An investigation may remain at stage one as long as the individual is not the only person under suspicion, as shown in Bell v HMA where the whole crew of a ship were under suspicion. Once suspicion has hardened on an individual the investigation moves to stage two. When the questioning progresses to stage two, and before any questions are asked the accused should be cautioned. The caution that is given is a common law caution which informs the suspect that he has the right to remain silent and that anything he says may be used as evidence in court.
A confession is an incriminating statement made by someone who later becomes the accused in a criminal trial and as a result is a very strong piece of evidence as it is a statement against the makers own interests. Confessions are admissible in court providing they have been extracted fairly. An example of a confession extracted in unfair circumstances can be seen in Codona v HMA where a 14 year old was intensely questioned for three hours during this time the accused was asked the same question 19 times. In criminal cases a confession can normally never be the sole evidence in a case due to the Scots law rule of corroboration of essential facts however it is potentially one of the most powerful items of evidence that can be adduced against an accused. A special knowledge confession is a confession which shows that the accused had inside knowledge of the crime.
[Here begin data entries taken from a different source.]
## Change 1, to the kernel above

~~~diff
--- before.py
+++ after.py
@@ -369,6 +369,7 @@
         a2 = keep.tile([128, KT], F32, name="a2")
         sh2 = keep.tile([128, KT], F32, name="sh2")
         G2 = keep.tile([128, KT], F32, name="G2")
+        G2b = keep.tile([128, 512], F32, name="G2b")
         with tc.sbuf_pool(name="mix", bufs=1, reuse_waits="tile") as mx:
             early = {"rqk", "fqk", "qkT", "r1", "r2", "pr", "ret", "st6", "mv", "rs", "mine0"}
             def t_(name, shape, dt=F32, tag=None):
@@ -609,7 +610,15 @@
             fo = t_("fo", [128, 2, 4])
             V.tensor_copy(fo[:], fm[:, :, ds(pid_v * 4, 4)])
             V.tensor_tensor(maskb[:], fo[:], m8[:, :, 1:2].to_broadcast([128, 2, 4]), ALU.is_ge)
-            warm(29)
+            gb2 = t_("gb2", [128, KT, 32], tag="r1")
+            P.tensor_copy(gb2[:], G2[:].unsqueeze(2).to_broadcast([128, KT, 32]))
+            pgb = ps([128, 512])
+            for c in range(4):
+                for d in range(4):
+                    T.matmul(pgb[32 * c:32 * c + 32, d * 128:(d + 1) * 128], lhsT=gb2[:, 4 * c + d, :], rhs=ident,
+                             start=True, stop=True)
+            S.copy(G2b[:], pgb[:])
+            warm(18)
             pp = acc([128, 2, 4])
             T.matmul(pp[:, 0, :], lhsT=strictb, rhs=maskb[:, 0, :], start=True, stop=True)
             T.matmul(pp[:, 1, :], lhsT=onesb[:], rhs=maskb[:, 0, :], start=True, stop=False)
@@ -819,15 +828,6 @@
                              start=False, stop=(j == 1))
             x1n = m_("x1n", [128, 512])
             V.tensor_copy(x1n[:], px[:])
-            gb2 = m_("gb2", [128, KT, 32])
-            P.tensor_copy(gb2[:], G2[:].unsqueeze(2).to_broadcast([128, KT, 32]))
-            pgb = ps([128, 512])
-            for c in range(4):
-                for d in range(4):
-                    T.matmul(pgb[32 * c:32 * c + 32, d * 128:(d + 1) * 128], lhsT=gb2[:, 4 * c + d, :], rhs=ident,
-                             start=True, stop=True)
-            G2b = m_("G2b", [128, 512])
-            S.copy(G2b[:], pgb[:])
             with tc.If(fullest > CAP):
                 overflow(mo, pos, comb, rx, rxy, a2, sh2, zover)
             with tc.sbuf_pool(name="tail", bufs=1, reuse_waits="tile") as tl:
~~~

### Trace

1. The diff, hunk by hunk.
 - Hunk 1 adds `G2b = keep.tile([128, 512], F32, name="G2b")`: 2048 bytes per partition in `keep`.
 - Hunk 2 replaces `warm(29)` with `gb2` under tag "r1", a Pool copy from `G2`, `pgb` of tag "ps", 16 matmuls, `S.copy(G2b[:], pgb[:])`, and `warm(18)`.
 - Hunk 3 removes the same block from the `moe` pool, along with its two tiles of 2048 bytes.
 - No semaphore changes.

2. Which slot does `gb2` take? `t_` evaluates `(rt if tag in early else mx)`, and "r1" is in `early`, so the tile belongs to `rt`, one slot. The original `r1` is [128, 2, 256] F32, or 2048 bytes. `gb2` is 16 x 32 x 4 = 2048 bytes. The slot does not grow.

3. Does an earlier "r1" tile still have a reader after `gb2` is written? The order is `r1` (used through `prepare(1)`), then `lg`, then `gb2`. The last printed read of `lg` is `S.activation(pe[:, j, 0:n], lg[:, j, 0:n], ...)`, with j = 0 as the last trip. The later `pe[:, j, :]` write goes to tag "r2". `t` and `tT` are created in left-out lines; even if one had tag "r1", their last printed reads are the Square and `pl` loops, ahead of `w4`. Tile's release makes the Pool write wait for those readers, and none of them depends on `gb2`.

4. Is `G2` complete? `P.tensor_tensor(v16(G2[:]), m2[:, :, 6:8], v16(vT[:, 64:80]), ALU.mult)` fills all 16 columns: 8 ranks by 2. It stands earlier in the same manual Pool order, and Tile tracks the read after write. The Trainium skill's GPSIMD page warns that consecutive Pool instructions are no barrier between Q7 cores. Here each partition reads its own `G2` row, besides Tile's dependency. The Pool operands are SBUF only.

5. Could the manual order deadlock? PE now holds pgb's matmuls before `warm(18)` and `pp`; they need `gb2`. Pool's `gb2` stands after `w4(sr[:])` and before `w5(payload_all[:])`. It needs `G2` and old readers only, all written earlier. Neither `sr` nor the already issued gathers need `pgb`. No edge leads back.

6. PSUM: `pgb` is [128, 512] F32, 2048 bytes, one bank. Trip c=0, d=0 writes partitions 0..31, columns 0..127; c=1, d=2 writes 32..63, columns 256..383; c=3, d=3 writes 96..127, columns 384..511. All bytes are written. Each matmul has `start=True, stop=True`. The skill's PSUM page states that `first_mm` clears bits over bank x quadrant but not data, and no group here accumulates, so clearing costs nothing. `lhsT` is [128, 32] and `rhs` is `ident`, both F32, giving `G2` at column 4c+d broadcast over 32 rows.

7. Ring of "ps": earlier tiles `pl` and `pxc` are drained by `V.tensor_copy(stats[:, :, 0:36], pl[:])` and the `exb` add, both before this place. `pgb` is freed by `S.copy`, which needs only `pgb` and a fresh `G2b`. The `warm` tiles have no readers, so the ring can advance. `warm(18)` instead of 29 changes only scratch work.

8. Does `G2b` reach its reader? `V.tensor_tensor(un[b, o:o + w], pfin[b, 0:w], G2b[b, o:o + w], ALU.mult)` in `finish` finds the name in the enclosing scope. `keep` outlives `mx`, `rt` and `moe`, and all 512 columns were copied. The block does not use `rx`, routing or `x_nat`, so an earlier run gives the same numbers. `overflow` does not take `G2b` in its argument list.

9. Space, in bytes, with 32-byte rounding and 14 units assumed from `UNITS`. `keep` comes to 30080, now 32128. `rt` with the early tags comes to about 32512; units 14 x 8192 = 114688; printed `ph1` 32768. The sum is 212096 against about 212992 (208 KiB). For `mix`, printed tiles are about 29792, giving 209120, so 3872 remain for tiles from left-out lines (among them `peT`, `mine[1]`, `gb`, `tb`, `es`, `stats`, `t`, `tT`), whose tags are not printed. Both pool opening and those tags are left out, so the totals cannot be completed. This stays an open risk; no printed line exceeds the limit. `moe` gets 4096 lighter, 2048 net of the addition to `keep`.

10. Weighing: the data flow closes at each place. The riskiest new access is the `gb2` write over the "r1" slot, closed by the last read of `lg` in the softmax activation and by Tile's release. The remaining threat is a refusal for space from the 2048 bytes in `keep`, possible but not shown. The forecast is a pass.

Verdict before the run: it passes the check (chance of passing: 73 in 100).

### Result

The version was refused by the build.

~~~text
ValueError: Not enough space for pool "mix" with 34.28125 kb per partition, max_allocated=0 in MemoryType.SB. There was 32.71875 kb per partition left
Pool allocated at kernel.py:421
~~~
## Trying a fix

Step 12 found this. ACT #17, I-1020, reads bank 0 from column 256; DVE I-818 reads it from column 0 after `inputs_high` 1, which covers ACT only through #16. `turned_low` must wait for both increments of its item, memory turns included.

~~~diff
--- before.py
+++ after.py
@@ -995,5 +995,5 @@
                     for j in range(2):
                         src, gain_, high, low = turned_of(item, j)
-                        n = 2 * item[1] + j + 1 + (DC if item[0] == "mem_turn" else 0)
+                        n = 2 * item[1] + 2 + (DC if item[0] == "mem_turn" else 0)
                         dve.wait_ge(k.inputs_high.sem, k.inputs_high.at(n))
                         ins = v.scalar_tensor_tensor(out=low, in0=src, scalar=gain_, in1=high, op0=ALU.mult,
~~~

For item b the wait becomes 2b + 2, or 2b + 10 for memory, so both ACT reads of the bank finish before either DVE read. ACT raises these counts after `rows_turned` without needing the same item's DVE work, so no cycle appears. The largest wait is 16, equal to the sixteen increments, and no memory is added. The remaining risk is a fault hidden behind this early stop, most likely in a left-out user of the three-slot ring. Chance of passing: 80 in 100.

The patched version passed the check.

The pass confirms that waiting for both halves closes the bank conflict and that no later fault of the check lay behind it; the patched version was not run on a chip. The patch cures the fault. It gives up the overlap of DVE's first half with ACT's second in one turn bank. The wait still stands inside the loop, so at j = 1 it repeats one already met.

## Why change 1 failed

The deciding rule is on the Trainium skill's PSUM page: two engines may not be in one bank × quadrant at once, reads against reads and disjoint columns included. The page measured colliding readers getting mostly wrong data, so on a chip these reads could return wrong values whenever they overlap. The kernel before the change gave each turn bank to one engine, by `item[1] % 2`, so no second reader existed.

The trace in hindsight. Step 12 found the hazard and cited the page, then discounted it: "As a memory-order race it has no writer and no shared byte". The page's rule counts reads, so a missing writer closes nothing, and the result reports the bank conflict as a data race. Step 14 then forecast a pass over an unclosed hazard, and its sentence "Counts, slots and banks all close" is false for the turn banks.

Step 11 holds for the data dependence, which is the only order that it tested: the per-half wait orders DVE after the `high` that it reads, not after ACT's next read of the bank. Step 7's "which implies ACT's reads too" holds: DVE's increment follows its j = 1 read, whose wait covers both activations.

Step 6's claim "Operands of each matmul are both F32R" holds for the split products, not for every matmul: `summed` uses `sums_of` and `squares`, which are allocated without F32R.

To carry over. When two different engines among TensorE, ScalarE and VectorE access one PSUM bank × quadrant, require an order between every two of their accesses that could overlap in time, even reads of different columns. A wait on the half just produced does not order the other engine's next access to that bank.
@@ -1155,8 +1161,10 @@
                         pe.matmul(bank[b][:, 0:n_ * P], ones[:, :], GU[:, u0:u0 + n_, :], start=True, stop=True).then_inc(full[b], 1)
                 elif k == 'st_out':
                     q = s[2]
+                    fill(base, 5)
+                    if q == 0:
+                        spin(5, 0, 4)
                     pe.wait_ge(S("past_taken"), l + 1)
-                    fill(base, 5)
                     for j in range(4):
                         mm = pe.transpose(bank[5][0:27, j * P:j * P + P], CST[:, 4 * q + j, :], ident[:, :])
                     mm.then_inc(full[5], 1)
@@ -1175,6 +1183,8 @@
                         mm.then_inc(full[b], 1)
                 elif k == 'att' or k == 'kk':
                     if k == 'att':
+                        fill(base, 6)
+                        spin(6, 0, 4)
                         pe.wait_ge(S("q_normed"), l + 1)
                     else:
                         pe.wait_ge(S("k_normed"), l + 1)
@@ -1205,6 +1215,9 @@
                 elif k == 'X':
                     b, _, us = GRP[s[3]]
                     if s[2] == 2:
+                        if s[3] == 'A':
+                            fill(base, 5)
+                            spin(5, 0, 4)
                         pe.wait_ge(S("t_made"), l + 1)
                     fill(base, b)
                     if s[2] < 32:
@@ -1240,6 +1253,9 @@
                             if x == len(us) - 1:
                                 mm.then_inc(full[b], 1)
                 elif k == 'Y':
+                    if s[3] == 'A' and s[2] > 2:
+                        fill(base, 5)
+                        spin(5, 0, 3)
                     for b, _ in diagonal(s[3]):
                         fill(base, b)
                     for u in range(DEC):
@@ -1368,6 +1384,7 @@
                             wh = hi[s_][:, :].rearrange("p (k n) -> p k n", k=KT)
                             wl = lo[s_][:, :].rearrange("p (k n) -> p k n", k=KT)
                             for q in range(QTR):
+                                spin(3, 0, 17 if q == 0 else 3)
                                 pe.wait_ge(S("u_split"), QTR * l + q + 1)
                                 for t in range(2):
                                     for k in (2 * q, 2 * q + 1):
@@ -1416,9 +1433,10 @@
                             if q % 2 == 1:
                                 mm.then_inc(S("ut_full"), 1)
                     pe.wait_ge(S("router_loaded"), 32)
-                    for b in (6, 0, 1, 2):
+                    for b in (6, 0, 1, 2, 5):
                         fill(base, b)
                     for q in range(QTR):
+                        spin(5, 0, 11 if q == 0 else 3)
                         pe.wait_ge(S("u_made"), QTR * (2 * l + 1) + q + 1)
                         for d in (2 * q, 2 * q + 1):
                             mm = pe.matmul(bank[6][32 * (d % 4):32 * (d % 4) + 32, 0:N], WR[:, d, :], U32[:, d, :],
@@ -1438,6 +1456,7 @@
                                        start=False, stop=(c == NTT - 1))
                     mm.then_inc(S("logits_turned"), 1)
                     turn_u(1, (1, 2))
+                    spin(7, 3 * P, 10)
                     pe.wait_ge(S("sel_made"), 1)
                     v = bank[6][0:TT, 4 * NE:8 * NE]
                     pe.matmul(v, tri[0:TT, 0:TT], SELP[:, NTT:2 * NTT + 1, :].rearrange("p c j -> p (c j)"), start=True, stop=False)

Independent corroboration is not required for a special knowledge confession as they are considered to be self corroborating. Any information given by the suspect must only be known to him because he is the perpetrator of the crime, such as knowing some detail of the offence that only the person who committed it would know. If there is any other reasonable explanation the confession will not be regarded as a special knowledge confession as shown in Wilson v HMA where information on the details of the offence had been in the public domain.
Campbell v HMA is an example of when an accused can make incriminating statements during questioning which can later be used against him. In Tonge v HMA the accused, Tonge, and his co accused, Gray, were being detained by the police on suspicion of rape. Tonge was not given a caution but his co accused was, but not between the accusation and the completion of his statement. The police questioned both suspects in their cells and both made incriminating statements. As no common law caution was made to Tonge at any point an objection to the admissibility of each of these statements was upheld on appeal.
If the accused is not given a common law caution when police questioning reaches stage 2, any answers to questions may be inadmissible, but not automatically so, the overall test is one of fairness. As stated by Lord Justice General Clyde in Brown v HMA it is not possible to law down the precise circumstances in which answers given to the police prior to charge are made admissible or inadmissible, it is dependant on the facts of the case and whether what has taken place has been fair or not.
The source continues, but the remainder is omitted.